Ci basti la memoria delle tue iniziali liriche salentine: in quella turbata trasparenza di colori pietre inquietudini barocche e flamenche capimmo la peregrinazione orfica di García Lorca alle radici d’una gemella Andalusia astrale e sotterranea. Ti dobbiamo, ancora, l’angelo buono e quello cattivo del tuo Rafael Alberti ospite macerato di questa Roma belliana, l’amata invisibile di Salinas, il surreale vivo di Larrea, la lacrima tersa e liberata di don Luis de Góngora, il congegno onirico-esistenziale della Vida es sueño, propizio alla tua mente arguta di discreto gracianesco[13].
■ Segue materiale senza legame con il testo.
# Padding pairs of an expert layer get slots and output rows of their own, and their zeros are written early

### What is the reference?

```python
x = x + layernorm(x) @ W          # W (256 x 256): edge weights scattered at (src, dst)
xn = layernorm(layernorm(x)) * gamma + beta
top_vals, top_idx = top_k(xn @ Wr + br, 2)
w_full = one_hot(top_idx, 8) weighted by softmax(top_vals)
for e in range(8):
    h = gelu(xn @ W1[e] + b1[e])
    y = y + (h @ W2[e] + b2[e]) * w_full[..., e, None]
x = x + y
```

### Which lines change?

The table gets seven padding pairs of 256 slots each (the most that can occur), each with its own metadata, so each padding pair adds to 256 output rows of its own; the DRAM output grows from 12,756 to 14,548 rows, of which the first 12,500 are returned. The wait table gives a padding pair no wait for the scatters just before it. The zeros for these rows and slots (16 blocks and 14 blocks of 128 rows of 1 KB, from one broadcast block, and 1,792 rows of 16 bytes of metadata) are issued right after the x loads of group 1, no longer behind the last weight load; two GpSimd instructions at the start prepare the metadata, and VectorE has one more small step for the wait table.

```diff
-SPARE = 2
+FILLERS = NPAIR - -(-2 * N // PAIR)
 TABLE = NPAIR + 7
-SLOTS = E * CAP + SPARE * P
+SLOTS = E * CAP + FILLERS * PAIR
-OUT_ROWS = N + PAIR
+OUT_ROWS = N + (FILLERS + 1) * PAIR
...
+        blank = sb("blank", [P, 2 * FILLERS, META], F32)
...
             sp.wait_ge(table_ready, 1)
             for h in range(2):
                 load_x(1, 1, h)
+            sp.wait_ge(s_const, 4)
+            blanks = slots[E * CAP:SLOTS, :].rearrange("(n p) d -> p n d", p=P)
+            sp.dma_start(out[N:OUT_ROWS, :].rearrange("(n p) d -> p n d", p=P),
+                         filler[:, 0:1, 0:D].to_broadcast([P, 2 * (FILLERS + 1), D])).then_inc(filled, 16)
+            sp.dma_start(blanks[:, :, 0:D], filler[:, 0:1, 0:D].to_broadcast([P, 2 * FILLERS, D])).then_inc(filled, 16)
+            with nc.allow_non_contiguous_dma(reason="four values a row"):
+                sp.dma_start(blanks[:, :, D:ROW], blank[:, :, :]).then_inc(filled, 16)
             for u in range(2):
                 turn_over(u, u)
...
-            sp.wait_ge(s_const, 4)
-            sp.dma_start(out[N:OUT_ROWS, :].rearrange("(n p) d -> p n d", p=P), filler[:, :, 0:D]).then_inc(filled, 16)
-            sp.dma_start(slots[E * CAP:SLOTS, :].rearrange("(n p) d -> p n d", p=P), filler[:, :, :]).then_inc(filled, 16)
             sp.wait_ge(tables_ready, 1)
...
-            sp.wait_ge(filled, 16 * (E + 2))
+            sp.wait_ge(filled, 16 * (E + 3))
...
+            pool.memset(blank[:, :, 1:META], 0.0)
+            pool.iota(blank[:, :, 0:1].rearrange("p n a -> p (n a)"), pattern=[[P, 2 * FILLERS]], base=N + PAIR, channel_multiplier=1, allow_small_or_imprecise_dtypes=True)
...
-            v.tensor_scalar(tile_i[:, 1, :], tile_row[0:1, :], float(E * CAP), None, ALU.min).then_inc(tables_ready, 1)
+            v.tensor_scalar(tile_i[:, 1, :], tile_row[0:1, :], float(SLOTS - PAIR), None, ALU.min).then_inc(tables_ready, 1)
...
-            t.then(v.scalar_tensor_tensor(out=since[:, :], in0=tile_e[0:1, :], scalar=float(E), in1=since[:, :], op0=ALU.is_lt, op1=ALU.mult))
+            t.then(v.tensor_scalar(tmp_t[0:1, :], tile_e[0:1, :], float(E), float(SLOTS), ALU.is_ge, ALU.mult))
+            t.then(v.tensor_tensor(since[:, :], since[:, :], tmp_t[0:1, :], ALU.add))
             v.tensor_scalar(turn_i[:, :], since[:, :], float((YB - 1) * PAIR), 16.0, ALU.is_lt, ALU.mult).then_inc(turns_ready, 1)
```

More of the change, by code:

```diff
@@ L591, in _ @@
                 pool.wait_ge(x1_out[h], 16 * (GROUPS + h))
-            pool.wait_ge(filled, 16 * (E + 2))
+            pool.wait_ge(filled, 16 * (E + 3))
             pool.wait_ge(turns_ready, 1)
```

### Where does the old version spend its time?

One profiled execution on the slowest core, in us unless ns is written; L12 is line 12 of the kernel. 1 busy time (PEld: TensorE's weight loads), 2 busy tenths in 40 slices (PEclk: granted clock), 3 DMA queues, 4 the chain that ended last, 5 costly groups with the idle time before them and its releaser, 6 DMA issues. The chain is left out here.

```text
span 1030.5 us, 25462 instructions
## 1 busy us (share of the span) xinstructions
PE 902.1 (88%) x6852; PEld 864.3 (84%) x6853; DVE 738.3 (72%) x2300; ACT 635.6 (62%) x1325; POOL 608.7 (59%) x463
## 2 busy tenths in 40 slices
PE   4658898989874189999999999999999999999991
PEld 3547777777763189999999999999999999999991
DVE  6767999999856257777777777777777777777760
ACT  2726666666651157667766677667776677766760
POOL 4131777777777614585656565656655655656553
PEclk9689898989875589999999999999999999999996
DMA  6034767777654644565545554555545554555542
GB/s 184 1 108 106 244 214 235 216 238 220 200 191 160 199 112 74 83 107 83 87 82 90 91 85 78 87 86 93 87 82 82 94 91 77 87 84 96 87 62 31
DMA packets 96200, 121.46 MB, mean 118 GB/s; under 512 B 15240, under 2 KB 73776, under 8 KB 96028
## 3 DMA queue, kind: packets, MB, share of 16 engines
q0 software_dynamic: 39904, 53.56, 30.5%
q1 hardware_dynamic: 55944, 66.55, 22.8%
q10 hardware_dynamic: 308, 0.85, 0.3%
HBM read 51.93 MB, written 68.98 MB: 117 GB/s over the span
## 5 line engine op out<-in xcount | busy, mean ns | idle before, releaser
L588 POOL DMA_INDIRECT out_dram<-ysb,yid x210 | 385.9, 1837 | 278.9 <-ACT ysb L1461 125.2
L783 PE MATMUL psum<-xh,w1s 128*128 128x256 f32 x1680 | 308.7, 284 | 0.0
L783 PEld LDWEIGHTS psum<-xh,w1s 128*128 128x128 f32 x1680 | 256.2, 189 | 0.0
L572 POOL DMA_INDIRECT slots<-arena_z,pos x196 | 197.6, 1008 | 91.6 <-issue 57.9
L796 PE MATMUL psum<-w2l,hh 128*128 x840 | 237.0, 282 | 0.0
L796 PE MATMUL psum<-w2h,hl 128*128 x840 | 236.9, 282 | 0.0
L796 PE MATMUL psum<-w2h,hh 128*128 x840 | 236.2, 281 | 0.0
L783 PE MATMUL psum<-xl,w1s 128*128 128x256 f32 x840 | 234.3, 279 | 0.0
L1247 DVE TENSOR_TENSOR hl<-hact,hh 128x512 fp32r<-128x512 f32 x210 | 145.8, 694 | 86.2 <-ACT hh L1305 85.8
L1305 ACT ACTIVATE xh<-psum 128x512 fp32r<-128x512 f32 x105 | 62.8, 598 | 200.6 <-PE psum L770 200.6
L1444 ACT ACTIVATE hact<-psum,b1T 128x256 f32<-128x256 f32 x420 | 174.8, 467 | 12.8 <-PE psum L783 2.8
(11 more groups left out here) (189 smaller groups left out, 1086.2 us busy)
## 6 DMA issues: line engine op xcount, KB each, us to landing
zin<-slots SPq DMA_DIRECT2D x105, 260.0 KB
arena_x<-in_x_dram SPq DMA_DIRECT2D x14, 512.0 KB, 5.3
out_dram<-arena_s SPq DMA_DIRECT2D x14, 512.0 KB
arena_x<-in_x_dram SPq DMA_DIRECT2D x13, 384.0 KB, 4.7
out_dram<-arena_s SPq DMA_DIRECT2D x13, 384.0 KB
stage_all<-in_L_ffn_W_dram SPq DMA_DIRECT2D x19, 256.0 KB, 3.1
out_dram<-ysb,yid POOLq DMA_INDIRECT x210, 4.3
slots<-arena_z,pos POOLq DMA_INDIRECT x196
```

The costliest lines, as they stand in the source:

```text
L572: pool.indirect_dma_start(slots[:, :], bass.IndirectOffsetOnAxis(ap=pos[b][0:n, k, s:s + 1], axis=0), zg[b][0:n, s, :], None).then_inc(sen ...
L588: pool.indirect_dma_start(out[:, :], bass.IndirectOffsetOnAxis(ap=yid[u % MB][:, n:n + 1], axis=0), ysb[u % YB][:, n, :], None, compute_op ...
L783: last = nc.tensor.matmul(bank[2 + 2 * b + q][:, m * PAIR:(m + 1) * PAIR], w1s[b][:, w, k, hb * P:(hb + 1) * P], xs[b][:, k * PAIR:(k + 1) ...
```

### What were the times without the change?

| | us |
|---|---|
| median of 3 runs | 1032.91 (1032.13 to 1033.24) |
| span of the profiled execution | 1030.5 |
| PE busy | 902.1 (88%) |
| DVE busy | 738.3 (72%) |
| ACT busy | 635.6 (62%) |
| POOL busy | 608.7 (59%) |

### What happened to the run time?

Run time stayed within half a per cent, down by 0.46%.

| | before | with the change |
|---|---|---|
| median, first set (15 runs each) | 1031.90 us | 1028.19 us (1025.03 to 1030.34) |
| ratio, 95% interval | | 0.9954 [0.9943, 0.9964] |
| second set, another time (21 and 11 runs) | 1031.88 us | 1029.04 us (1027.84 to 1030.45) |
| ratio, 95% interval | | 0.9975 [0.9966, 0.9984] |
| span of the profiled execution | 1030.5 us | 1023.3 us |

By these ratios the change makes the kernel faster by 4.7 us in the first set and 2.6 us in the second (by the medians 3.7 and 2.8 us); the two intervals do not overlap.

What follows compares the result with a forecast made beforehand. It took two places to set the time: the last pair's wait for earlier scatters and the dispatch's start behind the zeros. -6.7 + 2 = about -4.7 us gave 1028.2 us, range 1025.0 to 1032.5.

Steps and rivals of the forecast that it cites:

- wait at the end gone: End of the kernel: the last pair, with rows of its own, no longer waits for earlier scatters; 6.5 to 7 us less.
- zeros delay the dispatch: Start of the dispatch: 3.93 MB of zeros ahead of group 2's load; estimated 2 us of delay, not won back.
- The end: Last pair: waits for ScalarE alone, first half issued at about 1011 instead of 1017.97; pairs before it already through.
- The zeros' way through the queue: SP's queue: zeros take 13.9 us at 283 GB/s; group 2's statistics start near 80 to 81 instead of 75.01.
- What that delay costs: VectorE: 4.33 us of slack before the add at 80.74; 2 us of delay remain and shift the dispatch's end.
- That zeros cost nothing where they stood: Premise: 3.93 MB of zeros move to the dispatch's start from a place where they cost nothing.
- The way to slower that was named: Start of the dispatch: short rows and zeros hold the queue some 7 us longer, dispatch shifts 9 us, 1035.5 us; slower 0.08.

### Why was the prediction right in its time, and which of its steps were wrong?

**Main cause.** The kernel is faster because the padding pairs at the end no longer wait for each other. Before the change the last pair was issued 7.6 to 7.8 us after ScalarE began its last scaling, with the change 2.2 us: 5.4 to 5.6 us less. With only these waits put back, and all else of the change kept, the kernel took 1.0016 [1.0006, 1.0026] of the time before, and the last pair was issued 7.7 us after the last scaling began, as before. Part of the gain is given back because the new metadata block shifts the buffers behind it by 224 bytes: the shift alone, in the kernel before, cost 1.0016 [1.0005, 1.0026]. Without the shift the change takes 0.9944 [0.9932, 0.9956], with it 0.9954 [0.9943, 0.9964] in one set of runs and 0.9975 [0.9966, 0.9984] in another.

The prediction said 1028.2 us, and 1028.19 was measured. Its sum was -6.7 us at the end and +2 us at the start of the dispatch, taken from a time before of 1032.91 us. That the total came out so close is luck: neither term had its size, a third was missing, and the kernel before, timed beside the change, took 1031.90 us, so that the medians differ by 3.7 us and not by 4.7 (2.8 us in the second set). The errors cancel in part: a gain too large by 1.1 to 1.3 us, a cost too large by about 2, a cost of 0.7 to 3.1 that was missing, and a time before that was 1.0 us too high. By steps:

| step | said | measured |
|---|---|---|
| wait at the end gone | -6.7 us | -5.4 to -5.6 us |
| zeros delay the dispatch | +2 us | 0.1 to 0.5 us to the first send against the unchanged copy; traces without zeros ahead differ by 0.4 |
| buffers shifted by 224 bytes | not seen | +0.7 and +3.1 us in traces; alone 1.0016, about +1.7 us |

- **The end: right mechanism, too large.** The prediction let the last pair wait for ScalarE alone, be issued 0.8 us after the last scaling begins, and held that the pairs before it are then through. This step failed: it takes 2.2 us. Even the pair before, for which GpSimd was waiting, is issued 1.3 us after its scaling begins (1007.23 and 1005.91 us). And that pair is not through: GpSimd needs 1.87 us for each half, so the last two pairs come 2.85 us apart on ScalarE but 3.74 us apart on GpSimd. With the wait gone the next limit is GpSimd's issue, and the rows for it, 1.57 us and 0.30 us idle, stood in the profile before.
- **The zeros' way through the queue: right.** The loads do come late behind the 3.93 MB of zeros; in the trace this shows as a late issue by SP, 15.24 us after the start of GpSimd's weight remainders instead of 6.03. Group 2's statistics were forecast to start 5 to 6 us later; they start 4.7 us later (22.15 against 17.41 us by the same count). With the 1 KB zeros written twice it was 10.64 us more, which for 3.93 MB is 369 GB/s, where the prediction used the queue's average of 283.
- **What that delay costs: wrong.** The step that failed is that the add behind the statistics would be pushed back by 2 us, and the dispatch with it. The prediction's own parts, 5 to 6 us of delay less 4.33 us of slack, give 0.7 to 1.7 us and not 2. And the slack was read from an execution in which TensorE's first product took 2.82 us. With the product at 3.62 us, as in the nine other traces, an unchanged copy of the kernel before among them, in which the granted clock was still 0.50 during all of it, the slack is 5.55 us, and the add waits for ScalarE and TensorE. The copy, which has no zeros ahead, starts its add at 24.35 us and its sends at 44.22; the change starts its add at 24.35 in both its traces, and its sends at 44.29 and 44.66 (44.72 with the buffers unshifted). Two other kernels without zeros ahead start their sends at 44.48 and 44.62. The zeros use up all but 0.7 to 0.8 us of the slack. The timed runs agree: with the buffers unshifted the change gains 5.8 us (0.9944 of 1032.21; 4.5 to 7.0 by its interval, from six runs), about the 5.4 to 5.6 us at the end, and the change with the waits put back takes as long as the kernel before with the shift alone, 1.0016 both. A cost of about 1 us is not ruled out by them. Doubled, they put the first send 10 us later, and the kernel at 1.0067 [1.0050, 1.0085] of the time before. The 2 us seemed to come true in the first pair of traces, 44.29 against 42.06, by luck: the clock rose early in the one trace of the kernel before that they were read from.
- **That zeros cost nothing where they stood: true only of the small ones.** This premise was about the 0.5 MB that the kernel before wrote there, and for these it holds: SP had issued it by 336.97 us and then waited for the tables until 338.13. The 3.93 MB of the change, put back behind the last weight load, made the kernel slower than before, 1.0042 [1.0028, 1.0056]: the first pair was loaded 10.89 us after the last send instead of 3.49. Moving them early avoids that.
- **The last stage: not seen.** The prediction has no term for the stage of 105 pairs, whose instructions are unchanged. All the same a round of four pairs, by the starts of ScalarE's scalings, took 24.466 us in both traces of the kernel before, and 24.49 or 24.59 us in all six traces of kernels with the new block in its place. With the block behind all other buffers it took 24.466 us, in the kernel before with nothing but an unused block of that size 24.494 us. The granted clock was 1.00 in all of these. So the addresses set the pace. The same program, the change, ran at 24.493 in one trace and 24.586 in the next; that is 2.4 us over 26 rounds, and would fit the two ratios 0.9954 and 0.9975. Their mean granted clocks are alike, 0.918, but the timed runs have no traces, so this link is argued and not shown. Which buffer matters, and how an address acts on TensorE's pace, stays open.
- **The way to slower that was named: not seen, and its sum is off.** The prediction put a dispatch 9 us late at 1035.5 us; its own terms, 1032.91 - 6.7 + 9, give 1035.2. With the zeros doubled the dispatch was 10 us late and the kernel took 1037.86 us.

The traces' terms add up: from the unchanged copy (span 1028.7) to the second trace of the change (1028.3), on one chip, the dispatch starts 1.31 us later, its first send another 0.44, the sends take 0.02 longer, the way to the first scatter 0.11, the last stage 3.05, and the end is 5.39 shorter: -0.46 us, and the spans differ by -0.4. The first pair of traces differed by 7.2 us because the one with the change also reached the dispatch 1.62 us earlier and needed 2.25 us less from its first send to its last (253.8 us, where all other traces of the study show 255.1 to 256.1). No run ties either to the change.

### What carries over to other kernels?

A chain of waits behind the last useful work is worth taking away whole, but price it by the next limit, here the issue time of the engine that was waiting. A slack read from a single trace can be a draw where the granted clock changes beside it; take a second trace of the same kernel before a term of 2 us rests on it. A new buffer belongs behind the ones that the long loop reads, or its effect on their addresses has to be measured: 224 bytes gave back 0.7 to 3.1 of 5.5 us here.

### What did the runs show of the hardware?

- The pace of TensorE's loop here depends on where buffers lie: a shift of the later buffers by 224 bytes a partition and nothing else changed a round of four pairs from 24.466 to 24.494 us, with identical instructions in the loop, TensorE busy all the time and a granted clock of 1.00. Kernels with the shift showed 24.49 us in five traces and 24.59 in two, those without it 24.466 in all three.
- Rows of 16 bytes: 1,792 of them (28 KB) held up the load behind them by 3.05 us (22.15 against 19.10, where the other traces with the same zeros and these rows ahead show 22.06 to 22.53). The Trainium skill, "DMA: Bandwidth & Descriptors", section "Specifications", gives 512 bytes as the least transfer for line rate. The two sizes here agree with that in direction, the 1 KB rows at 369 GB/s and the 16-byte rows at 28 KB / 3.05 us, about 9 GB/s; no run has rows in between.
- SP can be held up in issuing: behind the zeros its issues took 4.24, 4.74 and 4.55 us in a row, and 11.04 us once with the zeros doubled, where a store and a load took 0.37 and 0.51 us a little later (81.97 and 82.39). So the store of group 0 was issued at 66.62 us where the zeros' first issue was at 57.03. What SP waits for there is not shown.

            S’è detto che né Macrì né Valli pubblicano articoli programmatici sull’«Albero», ma, sul numero che esce a distanza di dieci anni dalla ripresa, entrambi fanno il punto sul lavoro svolto fino ad allora ed espongono i loro propositi per l’avvenire. Il primo, in particolare, nell’articolo intitolato «L’Albero», consuntivo e futuro, traccia un quadro riassuntivo dei diciotto fascicoli apparsi fino ad allora («ci troviamo sul tavolo una pila di 18 poderosi tomi, stupiti noi stessi e increduli»[14]), illustrando la struttura interna della rivista e citando i numerosi collaboratori. Poi riafferma l’importanza del nesso Lecce-Firenze, che ― scrive ― «è una delle linee del più ampio tessuto culturale d’un Salento europeo, meramente casuale qualunque coincidenza con il regionalismo politico-amministrativo, sia detto senza ironia, se qualche coincidenza è effettivamente e proficuamente avvenuta»[15]. In terzo luogo ribadisce la loro «totale ripugnanza verso ludismi, sperimentalismi, gratuite alterazioni categoriali della poesia, metalinguaggi, trascritture del ‘desiderio’, inflazioni dell’oggetto testuale, semiologie quantitative e cibernetiche oltre i diritti e doveri del loro ambito scientifico»[16]. E in effetti «L’Albero», anche in questa seconda serie, si caratterizza in ogni fascicolo come una rivista di alta, composta e raffinata cultura letteraria, sempre lontana da ogni forma di sperimentalismo e dagli eccessi avanguardistici. I modelli ideali, in fondo, restano proprio le riviste fiorentine degli anni Trenta, come «Solaria» e «Letteratura». Alla fine Macrì conferma ancora una volta l’assenza di qualsiasi programma: «Sia bene inteso che l’iniziativa e responsabilità della rivista è esclusivamente nostra, di Valli e mia. Tutti gli altri sono donatori e ospiti. Nessuna comunità impegnata in un qualsiasi programma»[17].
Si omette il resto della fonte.